Those lines of the following listing which contain the string "reference" should be returned.

### Dataset records
━━━━━━━━━━━━━━━━

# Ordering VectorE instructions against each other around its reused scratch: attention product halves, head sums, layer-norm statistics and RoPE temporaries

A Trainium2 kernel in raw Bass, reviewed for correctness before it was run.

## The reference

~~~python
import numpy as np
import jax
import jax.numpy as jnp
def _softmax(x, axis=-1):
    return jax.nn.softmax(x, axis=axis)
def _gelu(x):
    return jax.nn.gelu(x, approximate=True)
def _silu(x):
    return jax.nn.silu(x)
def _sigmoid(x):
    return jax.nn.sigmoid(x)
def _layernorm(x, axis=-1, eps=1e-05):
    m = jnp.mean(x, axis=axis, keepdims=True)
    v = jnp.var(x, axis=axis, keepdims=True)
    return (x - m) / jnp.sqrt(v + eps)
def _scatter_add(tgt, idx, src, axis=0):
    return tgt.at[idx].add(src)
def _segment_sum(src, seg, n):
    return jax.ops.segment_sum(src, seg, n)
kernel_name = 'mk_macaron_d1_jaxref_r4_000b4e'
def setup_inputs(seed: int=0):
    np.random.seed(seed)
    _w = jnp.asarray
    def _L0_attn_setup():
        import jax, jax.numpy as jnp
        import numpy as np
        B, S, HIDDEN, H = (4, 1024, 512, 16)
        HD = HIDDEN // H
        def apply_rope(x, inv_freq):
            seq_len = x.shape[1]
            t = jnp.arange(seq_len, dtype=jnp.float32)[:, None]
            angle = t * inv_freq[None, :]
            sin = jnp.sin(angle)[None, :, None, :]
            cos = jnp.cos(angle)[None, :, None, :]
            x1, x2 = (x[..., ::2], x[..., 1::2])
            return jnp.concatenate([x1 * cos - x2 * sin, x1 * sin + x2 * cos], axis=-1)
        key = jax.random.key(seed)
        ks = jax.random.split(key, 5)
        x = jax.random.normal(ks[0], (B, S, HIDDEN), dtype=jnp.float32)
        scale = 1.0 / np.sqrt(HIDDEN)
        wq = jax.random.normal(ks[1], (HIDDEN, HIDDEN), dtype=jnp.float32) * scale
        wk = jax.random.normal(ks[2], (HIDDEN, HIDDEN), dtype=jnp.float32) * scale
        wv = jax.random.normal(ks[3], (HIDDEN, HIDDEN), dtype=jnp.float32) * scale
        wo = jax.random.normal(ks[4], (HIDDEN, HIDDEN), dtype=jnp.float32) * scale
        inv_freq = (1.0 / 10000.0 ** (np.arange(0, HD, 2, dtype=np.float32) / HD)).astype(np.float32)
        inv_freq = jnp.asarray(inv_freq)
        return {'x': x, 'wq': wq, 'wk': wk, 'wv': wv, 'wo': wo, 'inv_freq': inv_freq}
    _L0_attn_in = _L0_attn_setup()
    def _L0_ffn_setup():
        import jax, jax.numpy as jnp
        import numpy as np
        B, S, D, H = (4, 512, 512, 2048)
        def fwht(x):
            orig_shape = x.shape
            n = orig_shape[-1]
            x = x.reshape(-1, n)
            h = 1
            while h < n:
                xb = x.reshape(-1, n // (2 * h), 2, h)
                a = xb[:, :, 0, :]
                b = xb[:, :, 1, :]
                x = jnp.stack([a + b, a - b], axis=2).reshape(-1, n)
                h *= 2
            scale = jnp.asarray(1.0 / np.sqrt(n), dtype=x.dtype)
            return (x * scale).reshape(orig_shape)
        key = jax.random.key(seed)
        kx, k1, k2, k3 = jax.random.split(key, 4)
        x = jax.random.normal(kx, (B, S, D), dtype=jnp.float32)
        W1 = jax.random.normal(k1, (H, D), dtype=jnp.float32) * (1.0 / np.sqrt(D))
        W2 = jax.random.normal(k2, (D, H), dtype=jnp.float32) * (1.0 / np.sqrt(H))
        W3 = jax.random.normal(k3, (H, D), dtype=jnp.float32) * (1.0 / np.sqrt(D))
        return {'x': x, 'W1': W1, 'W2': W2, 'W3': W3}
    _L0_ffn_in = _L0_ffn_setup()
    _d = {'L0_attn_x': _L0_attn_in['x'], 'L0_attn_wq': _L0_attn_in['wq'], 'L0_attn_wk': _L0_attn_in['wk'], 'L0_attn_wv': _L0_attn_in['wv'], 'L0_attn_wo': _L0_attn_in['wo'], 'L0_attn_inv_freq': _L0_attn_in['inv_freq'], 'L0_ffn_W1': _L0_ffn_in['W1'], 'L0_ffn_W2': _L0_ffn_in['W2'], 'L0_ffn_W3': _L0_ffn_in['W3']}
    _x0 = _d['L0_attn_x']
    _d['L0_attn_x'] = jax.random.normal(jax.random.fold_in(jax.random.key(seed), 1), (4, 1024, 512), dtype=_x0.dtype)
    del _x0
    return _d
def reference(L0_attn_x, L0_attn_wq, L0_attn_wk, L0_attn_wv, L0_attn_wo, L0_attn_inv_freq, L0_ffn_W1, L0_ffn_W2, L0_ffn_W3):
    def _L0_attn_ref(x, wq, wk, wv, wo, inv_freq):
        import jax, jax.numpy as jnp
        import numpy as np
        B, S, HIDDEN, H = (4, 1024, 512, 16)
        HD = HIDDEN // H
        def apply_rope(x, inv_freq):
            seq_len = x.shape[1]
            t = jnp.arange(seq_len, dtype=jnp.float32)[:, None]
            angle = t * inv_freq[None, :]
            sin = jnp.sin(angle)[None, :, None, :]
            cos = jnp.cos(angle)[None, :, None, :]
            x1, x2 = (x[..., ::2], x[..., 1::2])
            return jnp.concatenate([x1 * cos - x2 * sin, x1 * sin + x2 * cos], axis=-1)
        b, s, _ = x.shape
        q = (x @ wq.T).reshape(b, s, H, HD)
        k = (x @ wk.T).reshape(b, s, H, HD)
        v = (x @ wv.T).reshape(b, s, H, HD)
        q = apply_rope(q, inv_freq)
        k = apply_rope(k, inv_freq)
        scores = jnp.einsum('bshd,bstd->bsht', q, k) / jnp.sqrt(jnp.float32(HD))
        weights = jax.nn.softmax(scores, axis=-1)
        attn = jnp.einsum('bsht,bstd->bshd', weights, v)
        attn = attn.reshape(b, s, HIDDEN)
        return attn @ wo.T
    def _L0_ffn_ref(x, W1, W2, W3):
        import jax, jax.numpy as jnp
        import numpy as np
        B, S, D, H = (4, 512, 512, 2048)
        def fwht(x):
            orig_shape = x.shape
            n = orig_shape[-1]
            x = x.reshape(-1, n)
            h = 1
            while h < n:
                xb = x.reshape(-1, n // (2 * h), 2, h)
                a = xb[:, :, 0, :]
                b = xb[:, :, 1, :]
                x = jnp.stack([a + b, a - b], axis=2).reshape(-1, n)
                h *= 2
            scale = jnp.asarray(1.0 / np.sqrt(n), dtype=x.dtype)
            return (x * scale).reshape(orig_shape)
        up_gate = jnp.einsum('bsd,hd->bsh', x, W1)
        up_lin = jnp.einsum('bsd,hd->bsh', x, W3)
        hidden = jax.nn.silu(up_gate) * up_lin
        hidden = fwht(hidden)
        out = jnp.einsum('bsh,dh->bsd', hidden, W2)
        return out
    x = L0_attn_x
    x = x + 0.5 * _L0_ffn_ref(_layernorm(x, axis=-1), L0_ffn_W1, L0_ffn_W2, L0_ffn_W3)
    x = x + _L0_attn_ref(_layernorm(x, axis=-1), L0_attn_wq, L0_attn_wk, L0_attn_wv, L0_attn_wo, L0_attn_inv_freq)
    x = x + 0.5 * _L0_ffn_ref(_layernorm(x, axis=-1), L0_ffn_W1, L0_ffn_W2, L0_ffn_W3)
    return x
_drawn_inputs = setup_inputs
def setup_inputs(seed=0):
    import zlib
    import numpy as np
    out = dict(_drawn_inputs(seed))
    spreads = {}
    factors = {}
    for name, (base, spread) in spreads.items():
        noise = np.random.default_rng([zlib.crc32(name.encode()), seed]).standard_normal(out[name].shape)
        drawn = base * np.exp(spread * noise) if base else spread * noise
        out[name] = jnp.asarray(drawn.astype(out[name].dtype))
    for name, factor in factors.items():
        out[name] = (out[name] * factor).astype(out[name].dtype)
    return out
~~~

━━━━━━━━━━━━━━━━

### Answer space
## The reference
def reference(L0_attn_x, L0_attn_wq, L0_attn_wk, L0_attn_wv, L0_attn_wo, L0_attn_inv_freq, L0_ffn_W1, L0_ffn_W2, L0_ffn_W3):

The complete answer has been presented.